From Waseda, Osaka and Shizuoka Universities, the team has turned to a novel arrangement silicon nano-wires.
“Due to advantages such as its relatively low thermal conductance but high electric conductance, silicon nano-wires have emerged as a promising thermo-electric material,” said Waseda University.
Silicon-based thermoelectric generators conventionally, according to Waseda, employ long (10-100μm) silicon nanowires suspended on a cavity (see left diagram).

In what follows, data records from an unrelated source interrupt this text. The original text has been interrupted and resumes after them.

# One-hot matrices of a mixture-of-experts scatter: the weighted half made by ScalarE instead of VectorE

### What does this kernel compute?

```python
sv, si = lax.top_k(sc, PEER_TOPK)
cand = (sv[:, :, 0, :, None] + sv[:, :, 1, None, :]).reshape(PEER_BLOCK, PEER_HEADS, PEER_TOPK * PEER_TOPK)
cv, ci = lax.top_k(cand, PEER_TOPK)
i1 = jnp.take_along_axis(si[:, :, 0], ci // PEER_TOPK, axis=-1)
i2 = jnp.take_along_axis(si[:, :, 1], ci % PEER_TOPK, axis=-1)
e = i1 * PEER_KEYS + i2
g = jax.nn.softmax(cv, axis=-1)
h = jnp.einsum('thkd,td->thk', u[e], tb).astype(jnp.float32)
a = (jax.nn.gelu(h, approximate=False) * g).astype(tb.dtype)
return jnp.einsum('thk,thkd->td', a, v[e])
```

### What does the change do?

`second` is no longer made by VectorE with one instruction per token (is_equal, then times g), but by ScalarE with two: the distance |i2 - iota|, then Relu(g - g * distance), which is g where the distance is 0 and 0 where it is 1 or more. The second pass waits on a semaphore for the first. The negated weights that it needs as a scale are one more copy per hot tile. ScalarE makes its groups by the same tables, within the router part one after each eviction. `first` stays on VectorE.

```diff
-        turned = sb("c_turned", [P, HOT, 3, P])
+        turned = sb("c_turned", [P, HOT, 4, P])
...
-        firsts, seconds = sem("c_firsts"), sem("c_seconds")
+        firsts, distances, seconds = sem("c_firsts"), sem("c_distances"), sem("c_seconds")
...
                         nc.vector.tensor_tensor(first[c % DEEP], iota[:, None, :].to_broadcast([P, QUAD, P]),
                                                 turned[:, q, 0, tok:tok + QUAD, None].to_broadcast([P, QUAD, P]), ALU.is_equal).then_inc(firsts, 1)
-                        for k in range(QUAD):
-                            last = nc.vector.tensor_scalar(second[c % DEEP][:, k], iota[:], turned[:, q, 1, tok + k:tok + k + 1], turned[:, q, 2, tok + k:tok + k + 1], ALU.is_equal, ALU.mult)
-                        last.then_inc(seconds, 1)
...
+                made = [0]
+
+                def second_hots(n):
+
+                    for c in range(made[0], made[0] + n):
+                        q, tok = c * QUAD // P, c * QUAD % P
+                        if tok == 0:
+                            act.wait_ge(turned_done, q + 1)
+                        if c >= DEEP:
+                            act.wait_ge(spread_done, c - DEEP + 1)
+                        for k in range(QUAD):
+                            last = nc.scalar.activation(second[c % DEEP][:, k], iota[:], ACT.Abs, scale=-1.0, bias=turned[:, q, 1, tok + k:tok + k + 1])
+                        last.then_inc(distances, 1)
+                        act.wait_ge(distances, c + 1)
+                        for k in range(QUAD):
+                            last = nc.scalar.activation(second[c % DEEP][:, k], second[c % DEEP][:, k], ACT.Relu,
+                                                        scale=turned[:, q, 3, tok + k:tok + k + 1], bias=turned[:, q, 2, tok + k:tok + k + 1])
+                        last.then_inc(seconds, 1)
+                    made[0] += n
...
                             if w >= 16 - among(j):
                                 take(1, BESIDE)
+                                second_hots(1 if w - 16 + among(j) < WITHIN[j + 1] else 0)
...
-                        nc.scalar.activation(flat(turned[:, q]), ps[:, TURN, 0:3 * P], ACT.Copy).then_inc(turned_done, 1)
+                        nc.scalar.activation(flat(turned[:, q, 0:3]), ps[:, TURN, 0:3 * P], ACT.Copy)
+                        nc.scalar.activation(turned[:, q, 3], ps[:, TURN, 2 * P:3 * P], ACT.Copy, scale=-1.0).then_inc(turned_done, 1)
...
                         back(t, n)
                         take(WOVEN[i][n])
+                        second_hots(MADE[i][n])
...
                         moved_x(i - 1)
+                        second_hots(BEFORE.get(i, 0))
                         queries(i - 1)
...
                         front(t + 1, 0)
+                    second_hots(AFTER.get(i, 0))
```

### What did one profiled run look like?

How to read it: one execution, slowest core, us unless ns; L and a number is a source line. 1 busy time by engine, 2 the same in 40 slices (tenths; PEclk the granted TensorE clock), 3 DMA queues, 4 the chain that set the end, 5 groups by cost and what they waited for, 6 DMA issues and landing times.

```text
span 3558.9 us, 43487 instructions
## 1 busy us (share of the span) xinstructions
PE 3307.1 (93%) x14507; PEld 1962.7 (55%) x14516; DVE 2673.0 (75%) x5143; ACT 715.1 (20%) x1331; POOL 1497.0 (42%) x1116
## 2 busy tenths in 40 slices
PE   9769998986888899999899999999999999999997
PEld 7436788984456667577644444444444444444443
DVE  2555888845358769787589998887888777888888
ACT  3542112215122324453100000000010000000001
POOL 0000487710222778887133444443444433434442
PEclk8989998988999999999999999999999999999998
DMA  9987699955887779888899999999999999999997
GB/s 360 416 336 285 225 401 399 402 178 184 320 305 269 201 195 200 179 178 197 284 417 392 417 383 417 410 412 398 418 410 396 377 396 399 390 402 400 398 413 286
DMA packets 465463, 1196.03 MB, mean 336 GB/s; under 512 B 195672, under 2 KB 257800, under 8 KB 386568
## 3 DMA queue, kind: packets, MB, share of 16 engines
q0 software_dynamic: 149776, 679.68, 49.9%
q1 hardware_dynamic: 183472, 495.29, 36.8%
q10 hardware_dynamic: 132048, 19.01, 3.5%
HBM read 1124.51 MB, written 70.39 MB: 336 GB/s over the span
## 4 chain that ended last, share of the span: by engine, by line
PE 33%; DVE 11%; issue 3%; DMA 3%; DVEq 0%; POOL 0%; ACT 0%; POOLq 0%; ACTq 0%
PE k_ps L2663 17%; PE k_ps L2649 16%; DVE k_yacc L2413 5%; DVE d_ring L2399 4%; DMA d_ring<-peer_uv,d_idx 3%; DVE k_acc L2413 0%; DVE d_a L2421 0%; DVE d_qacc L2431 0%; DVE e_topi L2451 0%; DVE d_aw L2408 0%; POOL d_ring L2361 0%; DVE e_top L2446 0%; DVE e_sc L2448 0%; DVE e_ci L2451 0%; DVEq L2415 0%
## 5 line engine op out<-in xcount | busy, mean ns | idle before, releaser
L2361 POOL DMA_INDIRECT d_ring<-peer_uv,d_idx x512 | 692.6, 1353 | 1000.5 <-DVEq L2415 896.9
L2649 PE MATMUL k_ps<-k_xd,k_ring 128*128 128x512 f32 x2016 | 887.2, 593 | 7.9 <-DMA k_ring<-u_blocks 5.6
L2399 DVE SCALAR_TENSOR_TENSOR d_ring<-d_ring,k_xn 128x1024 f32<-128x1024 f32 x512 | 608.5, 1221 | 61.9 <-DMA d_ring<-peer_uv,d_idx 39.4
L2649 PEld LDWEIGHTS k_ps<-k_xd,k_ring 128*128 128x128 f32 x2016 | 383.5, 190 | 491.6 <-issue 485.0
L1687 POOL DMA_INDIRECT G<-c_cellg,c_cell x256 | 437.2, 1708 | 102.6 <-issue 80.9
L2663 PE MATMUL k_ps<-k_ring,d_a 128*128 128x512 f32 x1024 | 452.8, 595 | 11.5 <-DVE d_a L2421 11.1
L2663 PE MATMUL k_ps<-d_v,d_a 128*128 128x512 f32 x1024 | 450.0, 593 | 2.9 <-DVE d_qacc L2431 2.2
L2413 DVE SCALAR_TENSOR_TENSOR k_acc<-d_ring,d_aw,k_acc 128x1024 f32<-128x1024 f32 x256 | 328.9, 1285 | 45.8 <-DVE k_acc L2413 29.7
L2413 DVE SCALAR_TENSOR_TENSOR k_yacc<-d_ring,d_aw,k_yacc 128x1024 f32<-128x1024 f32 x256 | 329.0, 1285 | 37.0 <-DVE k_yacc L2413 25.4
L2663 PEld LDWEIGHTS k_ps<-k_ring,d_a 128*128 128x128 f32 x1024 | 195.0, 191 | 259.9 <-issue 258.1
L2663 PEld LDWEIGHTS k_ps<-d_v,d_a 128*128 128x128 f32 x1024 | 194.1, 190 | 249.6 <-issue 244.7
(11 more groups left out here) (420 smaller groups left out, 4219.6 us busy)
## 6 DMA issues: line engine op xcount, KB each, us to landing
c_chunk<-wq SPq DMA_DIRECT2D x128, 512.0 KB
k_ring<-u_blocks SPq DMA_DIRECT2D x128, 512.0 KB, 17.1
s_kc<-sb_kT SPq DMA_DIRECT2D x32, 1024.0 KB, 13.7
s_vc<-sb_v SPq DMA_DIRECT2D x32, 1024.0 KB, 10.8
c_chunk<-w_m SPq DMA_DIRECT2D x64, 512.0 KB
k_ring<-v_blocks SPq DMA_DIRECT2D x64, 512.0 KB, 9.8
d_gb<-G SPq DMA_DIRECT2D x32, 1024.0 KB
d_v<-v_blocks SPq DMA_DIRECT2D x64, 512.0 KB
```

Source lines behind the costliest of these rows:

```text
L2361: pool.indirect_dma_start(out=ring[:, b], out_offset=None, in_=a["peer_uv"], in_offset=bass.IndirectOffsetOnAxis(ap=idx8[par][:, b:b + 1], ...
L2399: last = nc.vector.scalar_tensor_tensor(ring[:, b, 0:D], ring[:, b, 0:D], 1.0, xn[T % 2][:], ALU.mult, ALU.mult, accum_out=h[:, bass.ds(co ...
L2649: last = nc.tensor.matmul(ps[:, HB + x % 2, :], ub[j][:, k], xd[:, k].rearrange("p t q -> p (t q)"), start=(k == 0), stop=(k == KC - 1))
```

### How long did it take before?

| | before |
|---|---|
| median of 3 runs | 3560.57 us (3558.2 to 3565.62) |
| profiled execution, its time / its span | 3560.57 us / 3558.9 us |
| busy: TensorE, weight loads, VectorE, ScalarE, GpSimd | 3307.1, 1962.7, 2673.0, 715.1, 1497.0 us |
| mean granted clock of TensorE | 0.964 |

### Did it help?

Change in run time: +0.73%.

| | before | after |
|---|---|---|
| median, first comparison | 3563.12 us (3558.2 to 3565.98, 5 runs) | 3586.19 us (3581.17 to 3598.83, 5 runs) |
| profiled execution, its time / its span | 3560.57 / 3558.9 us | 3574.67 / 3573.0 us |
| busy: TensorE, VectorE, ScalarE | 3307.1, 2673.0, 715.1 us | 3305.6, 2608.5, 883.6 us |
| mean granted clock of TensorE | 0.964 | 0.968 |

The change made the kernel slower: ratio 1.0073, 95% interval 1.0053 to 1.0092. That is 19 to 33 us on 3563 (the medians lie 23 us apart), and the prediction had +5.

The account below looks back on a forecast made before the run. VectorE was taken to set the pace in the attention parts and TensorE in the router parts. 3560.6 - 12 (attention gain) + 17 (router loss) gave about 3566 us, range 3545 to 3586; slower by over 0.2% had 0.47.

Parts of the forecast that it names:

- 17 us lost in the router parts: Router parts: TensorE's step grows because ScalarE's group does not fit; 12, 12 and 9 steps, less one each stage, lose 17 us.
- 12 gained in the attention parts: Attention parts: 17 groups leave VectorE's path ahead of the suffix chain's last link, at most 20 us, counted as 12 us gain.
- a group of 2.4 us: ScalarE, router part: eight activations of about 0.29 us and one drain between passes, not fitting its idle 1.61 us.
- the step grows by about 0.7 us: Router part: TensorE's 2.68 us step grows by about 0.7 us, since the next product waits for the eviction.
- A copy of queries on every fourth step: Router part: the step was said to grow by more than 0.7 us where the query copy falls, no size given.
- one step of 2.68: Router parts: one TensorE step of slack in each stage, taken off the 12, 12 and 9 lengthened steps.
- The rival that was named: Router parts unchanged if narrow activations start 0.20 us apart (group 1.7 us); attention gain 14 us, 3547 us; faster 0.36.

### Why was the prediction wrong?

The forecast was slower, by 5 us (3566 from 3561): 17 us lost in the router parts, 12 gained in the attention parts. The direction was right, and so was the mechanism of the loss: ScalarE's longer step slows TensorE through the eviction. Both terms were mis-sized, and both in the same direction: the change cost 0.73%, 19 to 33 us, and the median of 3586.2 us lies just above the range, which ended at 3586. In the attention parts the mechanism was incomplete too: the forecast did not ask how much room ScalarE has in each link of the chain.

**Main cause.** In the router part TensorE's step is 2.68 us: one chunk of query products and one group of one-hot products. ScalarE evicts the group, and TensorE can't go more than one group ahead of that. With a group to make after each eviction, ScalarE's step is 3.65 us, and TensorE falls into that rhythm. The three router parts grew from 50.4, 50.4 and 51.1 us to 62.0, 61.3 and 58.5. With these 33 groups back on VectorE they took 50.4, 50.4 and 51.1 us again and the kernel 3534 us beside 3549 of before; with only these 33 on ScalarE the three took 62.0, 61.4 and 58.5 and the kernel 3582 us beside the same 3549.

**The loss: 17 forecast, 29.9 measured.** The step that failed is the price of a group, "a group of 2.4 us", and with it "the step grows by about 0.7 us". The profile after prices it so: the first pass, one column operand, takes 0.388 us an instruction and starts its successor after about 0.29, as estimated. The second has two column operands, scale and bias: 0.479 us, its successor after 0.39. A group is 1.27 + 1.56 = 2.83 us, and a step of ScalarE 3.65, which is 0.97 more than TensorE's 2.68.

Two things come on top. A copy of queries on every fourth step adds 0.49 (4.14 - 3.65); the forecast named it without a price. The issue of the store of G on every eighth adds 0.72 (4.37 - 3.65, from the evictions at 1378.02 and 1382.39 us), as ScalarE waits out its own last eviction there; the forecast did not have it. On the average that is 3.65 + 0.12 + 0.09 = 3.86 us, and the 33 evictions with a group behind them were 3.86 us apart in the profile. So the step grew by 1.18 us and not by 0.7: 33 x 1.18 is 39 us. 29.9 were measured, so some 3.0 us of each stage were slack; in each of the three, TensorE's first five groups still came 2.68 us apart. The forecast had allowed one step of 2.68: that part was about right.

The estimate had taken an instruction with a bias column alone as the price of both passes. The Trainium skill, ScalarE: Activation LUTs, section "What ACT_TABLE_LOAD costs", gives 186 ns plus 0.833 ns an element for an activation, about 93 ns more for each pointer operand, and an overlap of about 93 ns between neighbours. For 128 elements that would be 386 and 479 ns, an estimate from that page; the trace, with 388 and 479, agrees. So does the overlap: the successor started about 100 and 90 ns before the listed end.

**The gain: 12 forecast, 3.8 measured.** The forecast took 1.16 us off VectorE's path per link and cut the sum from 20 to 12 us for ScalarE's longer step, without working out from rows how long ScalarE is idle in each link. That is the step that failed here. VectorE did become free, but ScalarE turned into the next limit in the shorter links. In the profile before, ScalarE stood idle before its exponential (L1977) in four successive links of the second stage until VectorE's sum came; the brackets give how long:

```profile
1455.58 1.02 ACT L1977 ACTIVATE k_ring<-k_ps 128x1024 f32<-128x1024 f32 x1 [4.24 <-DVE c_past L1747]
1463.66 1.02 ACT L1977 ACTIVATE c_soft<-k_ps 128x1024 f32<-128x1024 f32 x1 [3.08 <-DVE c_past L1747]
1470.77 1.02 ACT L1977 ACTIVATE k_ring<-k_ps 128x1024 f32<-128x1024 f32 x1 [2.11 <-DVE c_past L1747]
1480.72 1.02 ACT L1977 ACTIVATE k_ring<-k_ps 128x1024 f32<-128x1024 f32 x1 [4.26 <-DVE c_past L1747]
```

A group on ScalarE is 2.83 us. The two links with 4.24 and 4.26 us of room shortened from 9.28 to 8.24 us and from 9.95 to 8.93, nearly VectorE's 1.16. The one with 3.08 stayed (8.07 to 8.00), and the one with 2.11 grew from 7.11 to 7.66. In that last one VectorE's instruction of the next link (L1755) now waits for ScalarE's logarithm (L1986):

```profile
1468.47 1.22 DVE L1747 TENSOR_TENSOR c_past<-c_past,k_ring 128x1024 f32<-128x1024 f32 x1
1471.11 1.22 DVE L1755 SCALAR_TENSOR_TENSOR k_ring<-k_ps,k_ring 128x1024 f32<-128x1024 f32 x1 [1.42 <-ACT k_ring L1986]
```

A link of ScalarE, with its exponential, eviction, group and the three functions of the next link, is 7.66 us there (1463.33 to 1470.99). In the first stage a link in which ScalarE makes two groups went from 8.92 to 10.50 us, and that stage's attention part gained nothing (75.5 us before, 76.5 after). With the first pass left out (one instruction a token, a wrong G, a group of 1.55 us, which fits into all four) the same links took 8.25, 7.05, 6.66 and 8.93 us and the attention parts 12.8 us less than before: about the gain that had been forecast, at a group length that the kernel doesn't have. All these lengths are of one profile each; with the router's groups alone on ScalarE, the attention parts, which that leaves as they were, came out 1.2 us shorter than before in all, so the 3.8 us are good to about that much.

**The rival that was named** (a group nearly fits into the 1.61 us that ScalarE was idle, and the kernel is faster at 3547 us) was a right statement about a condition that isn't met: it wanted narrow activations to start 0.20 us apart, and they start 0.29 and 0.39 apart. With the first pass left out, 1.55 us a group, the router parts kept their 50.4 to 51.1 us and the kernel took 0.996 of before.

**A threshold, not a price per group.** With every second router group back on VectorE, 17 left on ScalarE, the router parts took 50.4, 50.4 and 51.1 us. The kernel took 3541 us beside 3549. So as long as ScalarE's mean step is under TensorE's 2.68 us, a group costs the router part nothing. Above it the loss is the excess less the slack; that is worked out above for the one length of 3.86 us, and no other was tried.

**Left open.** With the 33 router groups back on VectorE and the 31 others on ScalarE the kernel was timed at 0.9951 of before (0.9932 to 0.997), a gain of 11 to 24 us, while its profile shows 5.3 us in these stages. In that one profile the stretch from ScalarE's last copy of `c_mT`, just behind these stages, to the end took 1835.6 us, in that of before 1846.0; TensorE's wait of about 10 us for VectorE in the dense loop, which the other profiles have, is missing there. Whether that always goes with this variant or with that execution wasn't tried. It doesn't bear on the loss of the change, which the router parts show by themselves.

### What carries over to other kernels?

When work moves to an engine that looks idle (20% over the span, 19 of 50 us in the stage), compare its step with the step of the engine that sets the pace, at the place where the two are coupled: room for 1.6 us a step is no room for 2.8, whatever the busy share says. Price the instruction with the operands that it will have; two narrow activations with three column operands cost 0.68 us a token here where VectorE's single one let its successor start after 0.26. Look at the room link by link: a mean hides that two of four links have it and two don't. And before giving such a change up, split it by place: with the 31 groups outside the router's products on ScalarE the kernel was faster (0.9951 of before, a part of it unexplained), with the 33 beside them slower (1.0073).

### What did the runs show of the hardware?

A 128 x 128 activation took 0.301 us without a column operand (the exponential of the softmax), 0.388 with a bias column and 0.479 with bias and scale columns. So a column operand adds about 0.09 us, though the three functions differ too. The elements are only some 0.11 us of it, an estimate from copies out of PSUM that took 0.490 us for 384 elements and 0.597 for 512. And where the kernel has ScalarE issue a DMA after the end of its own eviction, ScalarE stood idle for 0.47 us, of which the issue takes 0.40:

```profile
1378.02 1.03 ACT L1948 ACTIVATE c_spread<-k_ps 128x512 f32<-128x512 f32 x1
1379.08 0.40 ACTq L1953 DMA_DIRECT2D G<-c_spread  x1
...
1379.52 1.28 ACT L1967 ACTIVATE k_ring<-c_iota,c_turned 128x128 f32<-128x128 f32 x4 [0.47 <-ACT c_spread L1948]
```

The cavity prevents heat from by-passing the generator wires, thereby maximising the temperature difference across the wires. “However, the cavity structure weakened the mechanical strength of the devices and increased the fabrication cost,” said the University.
Following thermo-electic simulations, the team discarded the long wires, and replaced them with wires 250nm long and under 100nm wide etched through the top layer of a silicon-on-insulator wafer using ArF immersion lithography – see diagram.
Exactly how the arrangement works is unclear from published information, and Electronics Weekly has requested clarification from researcher Professor Watanabe.
According to Waseda University, Watanabe earlier said: the new generator demonstrated the same power density as the conventional devices and, surprisingly, he is reported to have said, thermal resistance was suppressed, and the power density multiplied by ten times by thinning the generator’s silicon substrate from the conventional 750nm to 50nm with backside grinding.
The device is suitable for mass-production, said the University, and was presented at the 2018 Symposia on VLSI Technology and Circuits held in Hawaii in the paper: ’10μW/cm2-class high power density silicon thermoelectric energy harvester compatible with CMOS-VLSI technology’.